* _EXERCISE DESCRIPTION_: Filter the lines below, copying only those with the string "slices".
*** RECORDED INFORMATION
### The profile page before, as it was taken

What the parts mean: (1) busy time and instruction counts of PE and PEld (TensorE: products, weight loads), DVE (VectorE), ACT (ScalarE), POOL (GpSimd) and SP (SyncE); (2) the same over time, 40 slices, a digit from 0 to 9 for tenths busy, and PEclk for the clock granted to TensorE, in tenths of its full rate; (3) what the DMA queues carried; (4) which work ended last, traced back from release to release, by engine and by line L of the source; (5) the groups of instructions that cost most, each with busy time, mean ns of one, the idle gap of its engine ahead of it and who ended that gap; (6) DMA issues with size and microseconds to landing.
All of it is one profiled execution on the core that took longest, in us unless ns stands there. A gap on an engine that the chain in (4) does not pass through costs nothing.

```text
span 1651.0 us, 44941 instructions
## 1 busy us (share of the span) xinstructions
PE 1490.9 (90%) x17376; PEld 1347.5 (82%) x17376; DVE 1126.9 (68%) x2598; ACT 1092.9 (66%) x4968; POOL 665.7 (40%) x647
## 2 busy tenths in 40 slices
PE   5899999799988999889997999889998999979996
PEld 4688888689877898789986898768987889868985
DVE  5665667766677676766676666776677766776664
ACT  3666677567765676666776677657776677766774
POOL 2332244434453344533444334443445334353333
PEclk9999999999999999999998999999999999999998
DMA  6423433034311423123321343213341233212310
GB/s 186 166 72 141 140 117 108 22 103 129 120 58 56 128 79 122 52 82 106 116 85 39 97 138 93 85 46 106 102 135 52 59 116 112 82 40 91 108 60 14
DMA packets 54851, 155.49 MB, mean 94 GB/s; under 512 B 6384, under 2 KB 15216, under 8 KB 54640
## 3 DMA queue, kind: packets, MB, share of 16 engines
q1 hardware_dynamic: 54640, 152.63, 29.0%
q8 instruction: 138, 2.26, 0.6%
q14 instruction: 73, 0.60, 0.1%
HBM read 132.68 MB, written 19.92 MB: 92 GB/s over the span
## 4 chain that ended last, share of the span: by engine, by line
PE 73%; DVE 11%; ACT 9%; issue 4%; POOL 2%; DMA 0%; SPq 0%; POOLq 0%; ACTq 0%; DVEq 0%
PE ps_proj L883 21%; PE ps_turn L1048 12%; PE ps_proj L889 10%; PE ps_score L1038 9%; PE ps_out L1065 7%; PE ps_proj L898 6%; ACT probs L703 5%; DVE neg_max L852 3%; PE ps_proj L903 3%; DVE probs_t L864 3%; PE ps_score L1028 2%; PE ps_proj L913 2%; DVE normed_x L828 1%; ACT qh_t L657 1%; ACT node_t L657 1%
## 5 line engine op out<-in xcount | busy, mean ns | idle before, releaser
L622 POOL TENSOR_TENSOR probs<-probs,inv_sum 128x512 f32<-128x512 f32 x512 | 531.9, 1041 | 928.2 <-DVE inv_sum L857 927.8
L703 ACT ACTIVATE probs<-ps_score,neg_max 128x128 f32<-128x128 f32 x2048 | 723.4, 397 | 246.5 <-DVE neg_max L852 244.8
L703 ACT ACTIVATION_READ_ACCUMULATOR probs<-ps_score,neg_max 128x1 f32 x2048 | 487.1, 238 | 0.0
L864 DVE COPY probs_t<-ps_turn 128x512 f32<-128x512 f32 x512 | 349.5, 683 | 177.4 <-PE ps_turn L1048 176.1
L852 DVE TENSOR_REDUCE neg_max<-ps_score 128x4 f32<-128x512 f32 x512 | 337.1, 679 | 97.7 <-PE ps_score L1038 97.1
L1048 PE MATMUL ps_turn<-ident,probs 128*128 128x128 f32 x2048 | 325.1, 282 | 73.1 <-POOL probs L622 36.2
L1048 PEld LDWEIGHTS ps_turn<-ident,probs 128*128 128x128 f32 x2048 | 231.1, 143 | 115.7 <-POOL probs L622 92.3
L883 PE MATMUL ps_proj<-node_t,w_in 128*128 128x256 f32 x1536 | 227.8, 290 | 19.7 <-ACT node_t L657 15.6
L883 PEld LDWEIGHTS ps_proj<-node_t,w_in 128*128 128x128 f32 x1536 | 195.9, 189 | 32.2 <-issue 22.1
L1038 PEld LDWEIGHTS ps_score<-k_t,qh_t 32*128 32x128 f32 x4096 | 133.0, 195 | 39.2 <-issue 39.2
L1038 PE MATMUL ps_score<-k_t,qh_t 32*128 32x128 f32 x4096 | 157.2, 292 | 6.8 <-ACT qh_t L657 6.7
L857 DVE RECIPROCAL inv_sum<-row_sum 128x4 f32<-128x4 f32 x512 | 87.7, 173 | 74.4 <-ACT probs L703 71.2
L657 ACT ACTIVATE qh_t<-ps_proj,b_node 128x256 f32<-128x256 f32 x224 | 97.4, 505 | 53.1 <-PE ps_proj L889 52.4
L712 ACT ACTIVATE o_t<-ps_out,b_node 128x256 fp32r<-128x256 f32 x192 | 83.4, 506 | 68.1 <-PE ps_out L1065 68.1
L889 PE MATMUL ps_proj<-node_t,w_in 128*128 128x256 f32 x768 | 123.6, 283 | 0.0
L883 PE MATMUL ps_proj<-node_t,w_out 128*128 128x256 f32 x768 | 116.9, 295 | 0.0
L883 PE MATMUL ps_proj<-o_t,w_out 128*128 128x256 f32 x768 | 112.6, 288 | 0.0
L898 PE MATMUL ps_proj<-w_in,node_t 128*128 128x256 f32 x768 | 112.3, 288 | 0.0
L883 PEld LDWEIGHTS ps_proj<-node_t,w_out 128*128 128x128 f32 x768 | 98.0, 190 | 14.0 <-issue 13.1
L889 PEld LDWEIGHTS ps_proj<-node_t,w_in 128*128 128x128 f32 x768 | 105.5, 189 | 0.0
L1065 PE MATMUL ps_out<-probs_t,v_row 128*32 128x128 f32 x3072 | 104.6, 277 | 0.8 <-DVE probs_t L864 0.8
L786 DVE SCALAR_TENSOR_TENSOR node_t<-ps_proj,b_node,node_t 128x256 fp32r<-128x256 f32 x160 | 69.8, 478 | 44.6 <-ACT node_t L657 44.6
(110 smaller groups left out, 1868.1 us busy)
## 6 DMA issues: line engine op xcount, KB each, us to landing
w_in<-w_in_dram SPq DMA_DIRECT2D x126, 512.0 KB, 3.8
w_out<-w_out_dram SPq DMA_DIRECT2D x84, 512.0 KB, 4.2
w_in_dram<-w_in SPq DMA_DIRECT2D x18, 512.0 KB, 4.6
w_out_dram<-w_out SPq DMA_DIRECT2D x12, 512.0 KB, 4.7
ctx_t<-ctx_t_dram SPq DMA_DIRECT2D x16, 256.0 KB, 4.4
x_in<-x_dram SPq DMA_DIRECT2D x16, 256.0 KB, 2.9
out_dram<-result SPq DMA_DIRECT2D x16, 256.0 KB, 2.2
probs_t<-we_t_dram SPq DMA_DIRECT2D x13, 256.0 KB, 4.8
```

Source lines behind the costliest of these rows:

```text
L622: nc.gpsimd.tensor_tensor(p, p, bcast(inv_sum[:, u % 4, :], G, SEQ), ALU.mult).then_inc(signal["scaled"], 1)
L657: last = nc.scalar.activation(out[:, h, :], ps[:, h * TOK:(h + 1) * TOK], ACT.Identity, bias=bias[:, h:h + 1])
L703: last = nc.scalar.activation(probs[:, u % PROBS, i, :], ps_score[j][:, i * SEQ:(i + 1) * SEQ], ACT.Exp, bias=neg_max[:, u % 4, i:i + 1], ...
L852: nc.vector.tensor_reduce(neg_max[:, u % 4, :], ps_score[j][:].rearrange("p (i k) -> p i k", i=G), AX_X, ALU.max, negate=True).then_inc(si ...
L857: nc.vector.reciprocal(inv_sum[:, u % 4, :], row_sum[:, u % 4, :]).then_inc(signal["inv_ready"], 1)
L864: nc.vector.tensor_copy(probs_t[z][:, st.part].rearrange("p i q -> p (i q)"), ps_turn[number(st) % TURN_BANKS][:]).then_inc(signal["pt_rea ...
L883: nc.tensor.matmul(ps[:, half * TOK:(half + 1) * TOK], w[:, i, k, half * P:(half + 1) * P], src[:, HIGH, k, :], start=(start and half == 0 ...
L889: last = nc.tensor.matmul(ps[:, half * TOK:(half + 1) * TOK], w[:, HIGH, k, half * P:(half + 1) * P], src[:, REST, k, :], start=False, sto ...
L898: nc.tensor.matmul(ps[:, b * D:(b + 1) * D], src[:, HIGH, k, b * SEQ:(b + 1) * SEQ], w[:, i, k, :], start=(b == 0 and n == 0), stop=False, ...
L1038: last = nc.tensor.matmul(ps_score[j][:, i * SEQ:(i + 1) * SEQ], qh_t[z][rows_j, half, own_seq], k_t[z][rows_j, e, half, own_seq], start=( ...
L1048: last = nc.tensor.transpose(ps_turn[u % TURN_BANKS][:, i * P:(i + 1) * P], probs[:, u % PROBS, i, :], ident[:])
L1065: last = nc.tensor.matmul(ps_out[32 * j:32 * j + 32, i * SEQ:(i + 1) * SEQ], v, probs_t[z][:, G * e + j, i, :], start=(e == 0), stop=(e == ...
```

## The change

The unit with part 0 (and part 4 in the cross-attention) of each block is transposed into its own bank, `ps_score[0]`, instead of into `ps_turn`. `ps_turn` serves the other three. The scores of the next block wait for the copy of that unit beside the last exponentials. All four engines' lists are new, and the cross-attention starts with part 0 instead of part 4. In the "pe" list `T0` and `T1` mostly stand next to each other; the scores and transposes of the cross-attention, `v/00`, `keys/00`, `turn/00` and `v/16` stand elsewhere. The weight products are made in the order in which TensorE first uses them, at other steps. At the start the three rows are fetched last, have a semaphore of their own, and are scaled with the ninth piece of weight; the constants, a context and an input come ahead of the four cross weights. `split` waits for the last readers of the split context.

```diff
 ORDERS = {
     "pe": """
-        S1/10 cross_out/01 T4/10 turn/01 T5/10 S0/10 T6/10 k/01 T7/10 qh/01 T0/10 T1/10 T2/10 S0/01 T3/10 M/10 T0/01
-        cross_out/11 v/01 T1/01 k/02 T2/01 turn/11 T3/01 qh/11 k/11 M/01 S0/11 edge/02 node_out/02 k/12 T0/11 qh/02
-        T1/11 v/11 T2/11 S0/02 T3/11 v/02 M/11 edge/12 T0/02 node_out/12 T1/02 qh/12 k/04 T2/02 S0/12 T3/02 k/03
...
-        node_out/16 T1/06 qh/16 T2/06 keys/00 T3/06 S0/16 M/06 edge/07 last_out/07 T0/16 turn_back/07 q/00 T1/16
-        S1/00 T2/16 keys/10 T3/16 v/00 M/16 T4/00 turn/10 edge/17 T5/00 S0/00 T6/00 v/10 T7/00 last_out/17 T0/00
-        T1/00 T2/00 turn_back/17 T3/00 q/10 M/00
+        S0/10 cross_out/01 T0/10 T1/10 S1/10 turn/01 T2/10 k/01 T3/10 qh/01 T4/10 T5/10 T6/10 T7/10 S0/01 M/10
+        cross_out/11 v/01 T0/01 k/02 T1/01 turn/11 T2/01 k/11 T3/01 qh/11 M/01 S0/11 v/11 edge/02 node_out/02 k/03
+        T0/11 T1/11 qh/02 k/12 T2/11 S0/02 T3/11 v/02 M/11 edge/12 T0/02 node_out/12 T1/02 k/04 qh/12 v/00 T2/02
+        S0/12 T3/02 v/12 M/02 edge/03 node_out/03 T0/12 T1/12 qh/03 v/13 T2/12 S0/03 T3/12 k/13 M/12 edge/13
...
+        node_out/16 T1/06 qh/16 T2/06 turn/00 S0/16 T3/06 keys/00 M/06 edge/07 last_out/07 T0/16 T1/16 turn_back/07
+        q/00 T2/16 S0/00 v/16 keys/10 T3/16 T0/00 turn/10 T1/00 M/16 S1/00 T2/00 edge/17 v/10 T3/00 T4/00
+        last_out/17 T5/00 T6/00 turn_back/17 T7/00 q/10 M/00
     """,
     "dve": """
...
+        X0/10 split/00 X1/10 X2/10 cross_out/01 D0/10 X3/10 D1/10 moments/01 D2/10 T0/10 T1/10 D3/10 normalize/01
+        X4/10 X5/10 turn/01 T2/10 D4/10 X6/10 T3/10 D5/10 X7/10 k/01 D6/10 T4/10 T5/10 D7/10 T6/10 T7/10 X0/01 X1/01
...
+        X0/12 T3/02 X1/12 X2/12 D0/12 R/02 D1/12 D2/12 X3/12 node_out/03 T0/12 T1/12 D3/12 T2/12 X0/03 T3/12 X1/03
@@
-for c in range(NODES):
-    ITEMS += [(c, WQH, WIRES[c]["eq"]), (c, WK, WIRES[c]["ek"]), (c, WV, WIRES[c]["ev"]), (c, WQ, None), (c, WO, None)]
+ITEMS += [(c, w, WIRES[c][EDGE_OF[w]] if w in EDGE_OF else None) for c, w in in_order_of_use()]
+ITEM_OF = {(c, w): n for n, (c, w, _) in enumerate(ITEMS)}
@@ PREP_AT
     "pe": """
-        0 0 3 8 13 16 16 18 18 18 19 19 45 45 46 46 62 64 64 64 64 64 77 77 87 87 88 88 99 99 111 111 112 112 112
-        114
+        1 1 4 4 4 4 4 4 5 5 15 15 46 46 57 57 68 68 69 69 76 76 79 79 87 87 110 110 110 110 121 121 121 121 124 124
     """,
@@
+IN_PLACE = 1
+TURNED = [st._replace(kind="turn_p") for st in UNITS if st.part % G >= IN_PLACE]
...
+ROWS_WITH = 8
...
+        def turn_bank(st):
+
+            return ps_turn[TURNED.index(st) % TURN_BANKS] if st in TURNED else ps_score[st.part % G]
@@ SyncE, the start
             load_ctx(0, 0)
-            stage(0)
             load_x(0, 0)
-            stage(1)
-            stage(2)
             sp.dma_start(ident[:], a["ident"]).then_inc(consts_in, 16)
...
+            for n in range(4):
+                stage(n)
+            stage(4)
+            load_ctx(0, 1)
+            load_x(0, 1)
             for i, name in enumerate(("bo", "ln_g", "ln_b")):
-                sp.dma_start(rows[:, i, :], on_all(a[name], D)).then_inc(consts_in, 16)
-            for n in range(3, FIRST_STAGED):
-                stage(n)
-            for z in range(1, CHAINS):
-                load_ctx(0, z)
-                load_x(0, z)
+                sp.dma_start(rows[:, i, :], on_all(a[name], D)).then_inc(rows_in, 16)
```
******
* _WRITTEN REPLY_:
What the parts mean: (1) busy time and instruction counts of PE and PEld (TensorE: products, weight loads), DVE (VectorE), ACT (ScalarE), POOL (GpSimd) and SP (SyncE); (2) the same over time, 40 slices, a digit from 0 to 9 for tenths busy, and PEclk for the clock granted to TensorE, in tenths of its full rate; (3) what the DMA queues carried; (4) which work ended last, traced back from release to release, by engine and by line L of the source; (5) the groups of instructions that cost most, each with busy time, mean ns of one, the idle gap of its engine ahead of it and who ended that gap; (6) DMA issues with size and microseconds to landing.
## 2 busy tenths in 40 slices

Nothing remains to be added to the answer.